Operating System - Tru64 Unix
1748165 Members
4232 Online
108758 Solutions
New Discussion юеВ

Re: hwmgr status comp (critical)

 
SOLVED
Go to solution
Ivan Ferreira
Honored Contributor

hwmgr status comp (critical)

When I run hwmgr status component on some of my servers, I get this output:

STATUS ACCESS INDICT
HWID: HOSTNAME SUMMARY STATE STATE LEVEL NAME
------------------------------------------------------------------------------

200: HOSTNAME critical online available high CPU0
201: HOSTNAME critical online available high CPU1

What this means? Why is critical? And what is the Indict Level?
Por que hacerlo dificil si es posible hacerlo facil? - Why do it the hard way, when you can do it the easy way?
3 REPLIES 3
Aaron Biver_2
Frequent Advisor
Solution

Re: hwmgr status comp (critical)

Ivan
Most likely, WSEA or its predecessor (Compaq Analyze) is installed to monitor the system, and it detected one or more hardware errors that make it think these two cpus might be going bad. (try "whereis wsea; whereis ca" to verify whther wsea or compaq analyze are installed)
WSEA has logic to indict hardware components like this, so this is the most likely explanation. Its logic is not infallible, though.
You should have the /var/adm/binary.errlog analyzed using the wsea utility. If you have a service contract, they will take care of this.

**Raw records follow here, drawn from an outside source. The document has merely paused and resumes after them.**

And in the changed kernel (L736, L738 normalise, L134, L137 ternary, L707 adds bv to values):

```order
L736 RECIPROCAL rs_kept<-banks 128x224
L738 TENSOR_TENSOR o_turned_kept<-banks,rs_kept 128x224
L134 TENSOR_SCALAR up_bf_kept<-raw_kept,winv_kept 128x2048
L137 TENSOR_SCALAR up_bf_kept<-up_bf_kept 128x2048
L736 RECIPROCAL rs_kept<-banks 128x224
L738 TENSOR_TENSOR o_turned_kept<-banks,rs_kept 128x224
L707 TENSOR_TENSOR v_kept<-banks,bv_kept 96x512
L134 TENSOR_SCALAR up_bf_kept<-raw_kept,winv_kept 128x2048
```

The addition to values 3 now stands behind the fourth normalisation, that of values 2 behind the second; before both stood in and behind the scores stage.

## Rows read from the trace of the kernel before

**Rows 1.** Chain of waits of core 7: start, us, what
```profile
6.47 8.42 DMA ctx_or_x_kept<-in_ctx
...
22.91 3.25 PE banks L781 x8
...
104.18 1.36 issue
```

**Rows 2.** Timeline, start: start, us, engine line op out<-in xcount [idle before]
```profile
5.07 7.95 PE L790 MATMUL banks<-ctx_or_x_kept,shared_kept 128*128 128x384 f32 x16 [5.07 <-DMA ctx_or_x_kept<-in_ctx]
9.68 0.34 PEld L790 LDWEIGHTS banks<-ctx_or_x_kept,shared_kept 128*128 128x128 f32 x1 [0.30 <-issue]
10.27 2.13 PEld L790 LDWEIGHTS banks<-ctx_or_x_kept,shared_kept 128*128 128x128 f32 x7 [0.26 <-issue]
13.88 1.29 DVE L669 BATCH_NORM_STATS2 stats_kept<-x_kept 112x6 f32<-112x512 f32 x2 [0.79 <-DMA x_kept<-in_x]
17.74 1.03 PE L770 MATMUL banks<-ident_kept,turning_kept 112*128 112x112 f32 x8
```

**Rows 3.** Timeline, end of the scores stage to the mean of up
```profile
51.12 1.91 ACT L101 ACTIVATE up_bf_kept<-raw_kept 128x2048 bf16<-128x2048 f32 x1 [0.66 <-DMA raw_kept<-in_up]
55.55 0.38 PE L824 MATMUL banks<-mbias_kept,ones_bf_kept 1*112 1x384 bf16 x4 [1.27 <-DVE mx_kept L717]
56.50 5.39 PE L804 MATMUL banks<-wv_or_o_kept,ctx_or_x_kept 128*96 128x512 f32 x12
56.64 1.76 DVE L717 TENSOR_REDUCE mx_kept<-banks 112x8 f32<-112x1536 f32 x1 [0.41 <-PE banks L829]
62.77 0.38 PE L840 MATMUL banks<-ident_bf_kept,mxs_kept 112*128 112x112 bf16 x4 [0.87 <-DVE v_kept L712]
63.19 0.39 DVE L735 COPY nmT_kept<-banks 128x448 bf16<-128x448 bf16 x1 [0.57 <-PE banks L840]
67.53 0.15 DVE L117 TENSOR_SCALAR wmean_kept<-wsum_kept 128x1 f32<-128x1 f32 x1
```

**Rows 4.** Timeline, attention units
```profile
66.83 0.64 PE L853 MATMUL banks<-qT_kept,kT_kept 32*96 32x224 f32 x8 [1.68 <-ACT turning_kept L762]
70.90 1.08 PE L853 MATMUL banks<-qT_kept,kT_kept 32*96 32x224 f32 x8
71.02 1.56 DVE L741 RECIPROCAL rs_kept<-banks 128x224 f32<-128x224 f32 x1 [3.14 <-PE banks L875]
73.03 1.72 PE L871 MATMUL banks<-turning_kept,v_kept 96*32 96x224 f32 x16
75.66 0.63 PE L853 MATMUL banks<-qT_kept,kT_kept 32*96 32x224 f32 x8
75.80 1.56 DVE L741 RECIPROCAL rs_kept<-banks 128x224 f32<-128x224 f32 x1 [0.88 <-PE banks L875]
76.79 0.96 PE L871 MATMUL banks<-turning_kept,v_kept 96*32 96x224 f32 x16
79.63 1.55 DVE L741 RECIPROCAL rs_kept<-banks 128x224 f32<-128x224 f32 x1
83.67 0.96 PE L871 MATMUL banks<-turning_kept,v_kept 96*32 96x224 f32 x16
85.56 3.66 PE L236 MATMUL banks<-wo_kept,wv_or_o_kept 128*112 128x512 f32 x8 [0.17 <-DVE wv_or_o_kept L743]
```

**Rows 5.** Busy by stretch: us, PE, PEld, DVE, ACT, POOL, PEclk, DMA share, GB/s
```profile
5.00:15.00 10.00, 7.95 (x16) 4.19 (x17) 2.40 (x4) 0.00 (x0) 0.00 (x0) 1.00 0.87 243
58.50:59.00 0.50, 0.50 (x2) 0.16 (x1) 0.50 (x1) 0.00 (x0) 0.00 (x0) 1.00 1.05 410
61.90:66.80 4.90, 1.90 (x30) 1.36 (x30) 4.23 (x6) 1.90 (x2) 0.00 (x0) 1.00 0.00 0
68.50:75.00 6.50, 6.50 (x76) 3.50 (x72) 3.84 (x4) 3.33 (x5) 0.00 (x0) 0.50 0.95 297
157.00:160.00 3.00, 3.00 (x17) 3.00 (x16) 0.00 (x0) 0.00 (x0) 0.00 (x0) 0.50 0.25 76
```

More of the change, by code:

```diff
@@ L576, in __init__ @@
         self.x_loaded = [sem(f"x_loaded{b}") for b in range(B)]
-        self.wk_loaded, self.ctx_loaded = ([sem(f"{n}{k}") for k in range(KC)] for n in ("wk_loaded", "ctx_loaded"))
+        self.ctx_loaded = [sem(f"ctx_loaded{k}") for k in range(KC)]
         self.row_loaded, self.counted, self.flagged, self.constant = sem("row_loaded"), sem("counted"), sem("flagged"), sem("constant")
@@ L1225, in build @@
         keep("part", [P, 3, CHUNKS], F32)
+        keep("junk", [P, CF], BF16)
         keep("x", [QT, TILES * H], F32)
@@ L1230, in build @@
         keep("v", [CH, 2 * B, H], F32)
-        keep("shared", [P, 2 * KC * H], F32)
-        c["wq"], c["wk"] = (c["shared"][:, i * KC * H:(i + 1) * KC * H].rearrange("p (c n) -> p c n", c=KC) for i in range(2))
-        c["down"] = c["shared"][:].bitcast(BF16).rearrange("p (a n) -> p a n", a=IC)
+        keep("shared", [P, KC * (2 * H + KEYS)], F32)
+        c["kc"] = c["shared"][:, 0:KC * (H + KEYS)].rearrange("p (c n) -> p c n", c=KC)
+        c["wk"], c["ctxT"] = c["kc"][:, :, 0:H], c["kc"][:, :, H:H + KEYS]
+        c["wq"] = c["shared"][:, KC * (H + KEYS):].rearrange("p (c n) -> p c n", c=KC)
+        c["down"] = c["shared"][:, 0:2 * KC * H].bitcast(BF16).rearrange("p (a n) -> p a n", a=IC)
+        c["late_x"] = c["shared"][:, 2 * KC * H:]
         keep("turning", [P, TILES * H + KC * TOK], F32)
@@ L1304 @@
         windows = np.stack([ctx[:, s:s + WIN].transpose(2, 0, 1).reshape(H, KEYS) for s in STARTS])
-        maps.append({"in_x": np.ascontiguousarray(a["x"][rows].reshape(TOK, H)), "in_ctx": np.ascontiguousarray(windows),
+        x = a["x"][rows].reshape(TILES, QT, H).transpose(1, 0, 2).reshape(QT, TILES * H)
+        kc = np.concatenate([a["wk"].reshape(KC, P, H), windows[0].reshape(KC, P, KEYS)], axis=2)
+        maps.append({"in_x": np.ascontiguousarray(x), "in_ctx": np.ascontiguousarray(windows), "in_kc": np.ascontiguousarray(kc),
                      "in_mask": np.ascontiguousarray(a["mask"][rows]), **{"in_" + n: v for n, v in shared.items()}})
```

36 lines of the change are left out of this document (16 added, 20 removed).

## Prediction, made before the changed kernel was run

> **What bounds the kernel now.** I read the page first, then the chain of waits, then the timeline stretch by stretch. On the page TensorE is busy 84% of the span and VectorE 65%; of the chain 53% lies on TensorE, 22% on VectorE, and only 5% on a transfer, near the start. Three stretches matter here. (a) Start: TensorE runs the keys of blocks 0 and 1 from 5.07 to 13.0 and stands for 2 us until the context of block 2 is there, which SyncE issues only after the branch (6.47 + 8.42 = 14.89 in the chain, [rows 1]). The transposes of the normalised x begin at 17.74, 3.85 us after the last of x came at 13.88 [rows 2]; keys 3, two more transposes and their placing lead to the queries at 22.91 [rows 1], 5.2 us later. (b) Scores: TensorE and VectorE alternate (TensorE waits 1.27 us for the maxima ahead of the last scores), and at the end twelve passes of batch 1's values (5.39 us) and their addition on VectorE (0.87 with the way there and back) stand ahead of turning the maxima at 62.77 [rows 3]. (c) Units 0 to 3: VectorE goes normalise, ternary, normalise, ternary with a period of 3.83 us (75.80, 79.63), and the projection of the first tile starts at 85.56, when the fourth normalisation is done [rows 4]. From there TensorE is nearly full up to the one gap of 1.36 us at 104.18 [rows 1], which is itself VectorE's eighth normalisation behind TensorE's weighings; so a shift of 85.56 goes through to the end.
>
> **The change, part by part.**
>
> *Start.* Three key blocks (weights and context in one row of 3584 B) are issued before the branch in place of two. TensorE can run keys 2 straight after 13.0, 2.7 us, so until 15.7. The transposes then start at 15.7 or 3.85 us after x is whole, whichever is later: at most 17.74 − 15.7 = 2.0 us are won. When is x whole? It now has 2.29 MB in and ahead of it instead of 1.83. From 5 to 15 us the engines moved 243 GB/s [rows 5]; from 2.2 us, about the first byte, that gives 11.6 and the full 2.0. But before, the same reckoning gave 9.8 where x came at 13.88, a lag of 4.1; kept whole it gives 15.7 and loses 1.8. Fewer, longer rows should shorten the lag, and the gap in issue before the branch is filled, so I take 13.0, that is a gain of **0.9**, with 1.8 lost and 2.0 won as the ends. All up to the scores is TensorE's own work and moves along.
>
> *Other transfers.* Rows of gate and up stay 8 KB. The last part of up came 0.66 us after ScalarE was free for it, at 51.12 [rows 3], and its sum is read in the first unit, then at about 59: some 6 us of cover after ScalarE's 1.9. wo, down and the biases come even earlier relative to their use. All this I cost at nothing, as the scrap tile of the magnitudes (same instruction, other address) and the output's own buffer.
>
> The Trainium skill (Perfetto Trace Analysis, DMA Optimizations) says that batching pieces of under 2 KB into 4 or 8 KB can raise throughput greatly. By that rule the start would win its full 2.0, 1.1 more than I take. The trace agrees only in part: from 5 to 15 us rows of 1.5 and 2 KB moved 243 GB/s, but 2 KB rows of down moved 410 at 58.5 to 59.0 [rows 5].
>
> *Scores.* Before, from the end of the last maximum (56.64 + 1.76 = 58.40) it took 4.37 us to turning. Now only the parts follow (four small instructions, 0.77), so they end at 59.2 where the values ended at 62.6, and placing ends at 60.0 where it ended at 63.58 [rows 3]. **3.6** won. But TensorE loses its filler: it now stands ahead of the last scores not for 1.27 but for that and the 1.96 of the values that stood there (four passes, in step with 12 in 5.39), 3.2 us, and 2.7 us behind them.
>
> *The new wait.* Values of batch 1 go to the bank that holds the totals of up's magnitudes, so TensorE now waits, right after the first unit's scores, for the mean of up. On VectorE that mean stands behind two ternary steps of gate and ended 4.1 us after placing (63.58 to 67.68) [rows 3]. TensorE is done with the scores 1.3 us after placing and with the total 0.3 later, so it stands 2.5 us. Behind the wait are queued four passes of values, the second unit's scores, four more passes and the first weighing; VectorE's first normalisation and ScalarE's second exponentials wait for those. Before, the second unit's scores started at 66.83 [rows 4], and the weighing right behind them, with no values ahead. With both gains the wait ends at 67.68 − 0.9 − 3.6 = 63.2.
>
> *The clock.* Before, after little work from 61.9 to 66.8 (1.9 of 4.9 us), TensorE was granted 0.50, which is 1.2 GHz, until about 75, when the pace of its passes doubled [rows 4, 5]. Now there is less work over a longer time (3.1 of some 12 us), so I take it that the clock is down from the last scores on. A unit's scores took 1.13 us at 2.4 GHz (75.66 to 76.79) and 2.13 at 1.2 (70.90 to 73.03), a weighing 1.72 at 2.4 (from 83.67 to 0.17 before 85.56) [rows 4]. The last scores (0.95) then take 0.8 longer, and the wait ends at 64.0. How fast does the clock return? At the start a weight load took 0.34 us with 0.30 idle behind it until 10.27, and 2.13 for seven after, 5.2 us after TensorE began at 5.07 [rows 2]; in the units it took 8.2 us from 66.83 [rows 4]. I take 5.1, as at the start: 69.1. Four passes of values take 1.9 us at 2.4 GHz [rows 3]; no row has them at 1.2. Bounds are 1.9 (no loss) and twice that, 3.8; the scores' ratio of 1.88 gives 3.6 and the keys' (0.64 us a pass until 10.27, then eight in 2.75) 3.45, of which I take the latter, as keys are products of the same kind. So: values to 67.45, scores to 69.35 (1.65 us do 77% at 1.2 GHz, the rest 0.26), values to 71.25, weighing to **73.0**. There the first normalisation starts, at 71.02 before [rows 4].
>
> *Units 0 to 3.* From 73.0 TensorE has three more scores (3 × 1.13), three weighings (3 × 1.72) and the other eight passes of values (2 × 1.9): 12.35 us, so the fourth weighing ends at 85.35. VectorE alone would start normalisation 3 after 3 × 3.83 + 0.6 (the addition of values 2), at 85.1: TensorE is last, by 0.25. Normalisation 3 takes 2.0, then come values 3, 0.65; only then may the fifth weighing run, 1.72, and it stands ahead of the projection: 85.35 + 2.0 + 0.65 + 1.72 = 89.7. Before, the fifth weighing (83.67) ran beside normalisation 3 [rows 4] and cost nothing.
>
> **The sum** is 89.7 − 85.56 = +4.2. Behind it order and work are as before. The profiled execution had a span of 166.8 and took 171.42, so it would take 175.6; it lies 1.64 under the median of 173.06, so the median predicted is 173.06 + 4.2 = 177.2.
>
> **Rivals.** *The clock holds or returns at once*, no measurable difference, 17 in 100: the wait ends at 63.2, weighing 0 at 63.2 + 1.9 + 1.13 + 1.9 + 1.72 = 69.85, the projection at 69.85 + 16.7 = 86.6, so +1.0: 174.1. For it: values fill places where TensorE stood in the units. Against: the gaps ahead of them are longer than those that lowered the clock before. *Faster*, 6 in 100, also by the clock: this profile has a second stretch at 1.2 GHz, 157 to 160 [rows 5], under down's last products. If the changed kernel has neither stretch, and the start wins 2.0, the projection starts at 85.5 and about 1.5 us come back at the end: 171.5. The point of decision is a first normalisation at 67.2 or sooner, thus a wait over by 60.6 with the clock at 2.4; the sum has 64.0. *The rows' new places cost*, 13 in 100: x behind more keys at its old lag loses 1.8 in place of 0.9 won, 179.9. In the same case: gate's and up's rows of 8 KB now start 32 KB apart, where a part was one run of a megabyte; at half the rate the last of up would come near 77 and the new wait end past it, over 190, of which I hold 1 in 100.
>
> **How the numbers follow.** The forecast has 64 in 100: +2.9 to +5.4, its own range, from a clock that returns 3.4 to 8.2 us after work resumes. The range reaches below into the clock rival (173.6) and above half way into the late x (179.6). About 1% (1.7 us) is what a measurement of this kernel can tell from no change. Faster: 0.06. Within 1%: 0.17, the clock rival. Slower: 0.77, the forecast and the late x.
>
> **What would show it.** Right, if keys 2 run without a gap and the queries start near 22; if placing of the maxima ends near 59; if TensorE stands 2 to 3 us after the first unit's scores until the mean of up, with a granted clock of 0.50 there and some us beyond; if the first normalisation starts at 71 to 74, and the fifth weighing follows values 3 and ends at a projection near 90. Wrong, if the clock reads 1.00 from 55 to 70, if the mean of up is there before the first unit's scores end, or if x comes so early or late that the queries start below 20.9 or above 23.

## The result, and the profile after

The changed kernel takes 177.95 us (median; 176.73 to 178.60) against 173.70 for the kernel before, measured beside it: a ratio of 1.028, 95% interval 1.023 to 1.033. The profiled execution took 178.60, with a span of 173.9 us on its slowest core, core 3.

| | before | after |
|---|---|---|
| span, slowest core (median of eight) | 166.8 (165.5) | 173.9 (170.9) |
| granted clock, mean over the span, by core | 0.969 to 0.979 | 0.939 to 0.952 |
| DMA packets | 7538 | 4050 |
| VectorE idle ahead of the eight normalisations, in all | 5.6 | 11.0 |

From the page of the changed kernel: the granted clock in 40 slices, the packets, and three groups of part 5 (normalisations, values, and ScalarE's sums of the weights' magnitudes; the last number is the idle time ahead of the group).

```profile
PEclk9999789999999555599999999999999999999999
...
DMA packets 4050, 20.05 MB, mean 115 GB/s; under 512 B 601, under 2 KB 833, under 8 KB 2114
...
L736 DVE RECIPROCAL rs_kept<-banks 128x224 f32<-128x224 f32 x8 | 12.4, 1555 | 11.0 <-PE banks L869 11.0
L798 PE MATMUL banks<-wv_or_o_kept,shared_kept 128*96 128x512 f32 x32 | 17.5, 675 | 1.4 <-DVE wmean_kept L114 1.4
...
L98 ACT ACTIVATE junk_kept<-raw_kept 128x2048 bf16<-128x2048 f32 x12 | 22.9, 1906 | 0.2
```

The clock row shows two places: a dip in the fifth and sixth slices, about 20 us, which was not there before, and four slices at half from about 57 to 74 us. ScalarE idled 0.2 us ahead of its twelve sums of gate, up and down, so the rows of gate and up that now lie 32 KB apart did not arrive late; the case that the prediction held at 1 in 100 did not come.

If there is no service contract, it would probably be wise to look into the errors, and possibly remove one or more of the cpus before you start seeing real problems. In that case, I can give you a summary of wsea commands that would give you more info.

Harmanjit_1
Frequent Advisor

Re: hwmgr status comp (critical)

Hi,

I had experienced the same problem.
You can try following command

# hwmgr -unindict -id 200
# hwmgr -unindict -id 201

200 and 201 is CPU id

Sometimes alpha keeps the status of CPU inthis state if any crash has happened.
Ivan Ferreira
Honored Contributor

Re: hwmgr status comp (critical)

Thanks for the responses.

Information also available on:

Online Addition and Removal

man hwmgr_ops
Por que hacerlo dificil si es posible hacerlo facil? - Why do it the hard way, when you can do it the easy way?